It is an interesting time; but Azure has absolutely not slowed down on the innovation. I have been busy with a few things and came back to write a blog about Azure Advisor after seeing a great one by Phoummala Schmitt, but figured I’d instead highlight the Storage enhancements since they are plentiful!
There are many updates that have come through in March 2020, here is the short list of ones that I like (and we still have 7 days of March!):
- Append Blob immutability support now generally available
- Azure Shared Disks for clustered applications preview now available
- Active Directory for authentication on SMB access to Azure File in preview
Let’s go through each of these quickly:
Append Blob immutability support now generally available
This was announced on 18-March and this aligns to something that I have been watching closely in the broader set of efforts to ensure absolute integrity of data. Blob immutability in Azure is different than that of other cloud platforms and this new enhancement introduces a capability of allowing additional new data at the end of an object. Azure immutability has been container-level where now a blob can have an append within an immutability policy protected container. Smart!
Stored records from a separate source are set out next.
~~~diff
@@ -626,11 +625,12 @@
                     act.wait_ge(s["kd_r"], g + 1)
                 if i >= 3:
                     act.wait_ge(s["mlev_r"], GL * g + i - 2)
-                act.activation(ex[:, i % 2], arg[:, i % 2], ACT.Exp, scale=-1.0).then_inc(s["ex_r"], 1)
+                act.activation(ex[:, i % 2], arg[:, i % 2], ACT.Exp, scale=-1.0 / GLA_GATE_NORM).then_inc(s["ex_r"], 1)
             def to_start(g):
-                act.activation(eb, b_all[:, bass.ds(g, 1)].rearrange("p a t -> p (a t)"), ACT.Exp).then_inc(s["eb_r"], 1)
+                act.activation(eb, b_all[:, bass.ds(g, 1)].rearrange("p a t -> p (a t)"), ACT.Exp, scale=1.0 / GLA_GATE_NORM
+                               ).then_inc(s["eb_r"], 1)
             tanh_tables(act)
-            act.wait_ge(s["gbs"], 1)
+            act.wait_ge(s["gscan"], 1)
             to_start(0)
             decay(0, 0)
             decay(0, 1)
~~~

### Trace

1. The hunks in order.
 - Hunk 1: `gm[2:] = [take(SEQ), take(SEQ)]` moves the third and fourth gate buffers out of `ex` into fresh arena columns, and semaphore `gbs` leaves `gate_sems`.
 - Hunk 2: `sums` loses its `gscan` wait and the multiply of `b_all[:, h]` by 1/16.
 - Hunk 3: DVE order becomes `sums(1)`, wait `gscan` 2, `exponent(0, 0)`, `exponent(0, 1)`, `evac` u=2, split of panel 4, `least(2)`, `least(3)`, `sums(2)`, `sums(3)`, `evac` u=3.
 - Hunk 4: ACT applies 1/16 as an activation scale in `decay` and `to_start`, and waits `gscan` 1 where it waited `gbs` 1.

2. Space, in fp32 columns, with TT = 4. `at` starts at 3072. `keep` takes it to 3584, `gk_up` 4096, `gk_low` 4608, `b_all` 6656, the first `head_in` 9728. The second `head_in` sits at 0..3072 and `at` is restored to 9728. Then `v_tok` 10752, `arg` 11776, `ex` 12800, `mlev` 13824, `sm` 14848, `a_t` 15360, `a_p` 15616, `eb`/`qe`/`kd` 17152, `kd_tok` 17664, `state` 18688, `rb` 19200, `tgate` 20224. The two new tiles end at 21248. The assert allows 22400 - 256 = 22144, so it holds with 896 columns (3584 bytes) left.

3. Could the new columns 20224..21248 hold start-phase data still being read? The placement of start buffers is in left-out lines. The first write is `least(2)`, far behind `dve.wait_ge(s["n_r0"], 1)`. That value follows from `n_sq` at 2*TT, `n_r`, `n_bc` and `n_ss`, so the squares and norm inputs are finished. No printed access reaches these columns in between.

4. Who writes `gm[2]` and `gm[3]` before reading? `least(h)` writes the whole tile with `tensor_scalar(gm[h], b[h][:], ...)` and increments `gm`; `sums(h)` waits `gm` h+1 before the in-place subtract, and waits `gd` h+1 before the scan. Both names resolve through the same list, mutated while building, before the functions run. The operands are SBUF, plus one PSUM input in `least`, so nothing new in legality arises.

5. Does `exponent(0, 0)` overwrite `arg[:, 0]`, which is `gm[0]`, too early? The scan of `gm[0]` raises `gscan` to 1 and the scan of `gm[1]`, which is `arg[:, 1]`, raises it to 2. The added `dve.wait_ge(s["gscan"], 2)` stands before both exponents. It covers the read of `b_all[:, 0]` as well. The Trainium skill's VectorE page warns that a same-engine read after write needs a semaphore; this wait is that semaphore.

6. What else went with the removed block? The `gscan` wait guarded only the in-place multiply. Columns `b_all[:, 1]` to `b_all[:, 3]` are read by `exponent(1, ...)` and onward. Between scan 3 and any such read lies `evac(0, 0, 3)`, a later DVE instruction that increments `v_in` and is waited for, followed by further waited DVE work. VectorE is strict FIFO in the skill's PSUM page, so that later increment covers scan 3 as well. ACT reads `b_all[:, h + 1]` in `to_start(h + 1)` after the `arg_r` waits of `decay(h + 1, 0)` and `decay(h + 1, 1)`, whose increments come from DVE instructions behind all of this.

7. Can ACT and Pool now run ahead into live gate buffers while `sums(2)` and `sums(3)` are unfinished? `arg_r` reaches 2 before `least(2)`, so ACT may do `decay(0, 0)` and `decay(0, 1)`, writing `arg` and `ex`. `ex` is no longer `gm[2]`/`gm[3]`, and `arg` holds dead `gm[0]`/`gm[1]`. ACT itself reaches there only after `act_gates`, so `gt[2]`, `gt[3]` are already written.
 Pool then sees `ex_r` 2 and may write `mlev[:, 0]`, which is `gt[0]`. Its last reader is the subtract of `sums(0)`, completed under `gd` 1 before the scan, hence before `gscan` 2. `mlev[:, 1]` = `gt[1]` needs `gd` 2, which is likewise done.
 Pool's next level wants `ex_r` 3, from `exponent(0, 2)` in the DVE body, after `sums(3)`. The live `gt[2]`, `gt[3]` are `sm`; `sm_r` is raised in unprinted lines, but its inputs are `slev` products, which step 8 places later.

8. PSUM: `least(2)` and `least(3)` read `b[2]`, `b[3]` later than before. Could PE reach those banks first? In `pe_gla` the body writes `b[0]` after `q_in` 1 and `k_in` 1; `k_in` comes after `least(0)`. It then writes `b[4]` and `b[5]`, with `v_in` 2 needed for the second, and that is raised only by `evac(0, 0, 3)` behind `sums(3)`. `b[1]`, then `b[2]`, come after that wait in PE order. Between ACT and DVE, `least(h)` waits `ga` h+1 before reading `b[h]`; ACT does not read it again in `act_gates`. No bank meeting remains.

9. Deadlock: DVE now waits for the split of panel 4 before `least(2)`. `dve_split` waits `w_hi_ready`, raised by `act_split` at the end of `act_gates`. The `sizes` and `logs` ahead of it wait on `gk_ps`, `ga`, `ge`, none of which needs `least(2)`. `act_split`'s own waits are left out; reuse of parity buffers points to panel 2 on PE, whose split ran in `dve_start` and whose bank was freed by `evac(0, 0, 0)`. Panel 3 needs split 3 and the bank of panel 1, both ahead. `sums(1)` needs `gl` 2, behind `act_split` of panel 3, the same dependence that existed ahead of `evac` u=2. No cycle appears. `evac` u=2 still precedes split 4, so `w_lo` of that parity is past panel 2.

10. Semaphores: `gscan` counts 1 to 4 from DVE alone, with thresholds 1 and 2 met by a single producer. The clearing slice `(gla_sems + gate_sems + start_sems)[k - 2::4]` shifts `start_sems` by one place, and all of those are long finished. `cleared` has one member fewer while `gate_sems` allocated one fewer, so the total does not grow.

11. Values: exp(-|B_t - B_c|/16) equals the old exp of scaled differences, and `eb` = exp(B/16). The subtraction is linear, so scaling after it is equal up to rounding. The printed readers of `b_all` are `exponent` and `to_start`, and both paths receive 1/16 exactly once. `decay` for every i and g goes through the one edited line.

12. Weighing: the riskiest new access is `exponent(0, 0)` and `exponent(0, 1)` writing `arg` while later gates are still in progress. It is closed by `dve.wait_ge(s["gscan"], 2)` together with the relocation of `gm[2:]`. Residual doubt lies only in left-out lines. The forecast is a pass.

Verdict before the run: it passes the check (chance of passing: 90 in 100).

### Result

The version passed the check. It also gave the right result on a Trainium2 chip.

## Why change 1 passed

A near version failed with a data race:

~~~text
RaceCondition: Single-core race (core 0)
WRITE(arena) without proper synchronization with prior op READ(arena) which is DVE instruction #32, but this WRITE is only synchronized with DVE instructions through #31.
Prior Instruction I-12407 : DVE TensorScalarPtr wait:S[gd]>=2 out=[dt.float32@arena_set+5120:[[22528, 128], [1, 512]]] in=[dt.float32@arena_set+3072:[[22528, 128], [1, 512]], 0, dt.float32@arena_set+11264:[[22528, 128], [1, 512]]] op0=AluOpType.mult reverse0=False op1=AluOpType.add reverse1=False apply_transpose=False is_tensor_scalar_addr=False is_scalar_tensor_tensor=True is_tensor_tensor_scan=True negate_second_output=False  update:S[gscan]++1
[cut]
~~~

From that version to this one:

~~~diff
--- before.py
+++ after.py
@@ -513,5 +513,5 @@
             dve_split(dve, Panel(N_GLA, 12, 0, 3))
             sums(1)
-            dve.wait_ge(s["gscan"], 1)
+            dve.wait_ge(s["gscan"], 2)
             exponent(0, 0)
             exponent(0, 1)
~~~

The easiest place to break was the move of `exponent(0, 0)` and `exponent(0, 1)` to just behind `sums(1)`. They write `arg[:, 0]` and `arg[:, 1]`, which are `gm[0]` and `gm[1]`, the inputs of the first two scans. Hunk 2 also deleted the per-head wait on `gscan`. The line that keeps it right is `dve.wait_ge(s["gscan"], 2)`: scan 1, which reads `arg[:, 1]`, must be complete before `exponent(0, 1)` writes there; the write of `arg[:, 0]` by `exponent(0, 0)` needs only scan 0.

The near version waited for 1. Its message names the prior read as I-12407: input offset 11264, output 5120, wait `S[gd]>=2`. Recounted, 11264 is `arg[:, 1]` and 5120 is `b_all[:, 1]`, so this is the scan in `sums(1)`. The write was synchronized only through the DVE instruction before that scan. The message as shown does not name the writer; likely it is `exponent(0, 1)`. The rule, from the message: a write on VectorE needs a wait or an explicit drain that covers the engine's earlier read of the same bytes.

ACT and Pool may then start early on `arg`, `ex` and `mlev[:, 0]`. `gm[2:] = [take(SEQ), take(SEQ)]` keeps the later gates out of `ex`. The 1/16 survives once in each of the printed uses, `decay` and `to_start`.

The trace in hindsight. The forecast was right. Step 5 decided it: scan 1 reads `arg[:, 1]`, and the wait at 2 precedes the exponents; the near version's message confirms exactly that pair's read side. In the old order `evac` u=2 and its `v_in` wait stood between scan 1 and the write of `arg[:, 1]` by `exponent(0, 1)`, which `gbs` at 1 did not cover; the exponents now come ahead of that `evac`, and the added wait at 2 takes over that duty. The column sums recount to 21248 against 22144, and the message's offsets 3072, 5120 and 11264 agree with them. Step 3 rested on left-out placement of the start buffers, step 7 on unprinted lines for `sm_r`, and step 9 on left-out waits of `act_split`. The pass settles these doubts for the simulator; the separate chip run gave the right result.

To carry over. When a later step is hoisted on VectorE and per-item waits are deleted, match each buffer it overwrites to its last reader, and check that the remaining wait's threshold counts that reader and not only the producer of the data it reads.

Azure Shared Disks for clustered applications preview now available
Also on 18-March (Busy day!) there was a new preview in place for Azure Shared Disks for clustered applications. This is a block storage offering in the cloud – but in the form of shared storage meant for traditional deployment scenarios. This is best suited for clustered database deployments (not SQL managed instances), specific file systems, persistent containers and machine learning implementations according to the preview note. This is rather interesting as you have both traditional clustered app and file systems deployments that are on-premises staples coupled with two cloud-native options using the same design model. The cloud can do it all now!
Active Directory for authentication on SMB access to Azure File in preview
On 11-march, there was an announcement for a capability to mount Azure files with Active Directory credentials as a preview. This is available in most public regions, but is not available in West US, West US 2, East US, East US 2, West Europe and North Europe. AD authentication for Azure files is visualized in the figure below:
Image reproduced from: https://docs.microsoft.com/en-us/azure/storage/files/storage-files-identity-auth-active-directory-enable#regional-availability
This is really compelling and in very good time considering there is a boost in work from home use cases as well as be a relief for new file resource decision considerations to being deployed either on-premises or in Azure.
There were plenty more announcements across Azure Storage and other Azure services; but make no mistake there is plenty of innovation still coming from the Azure team.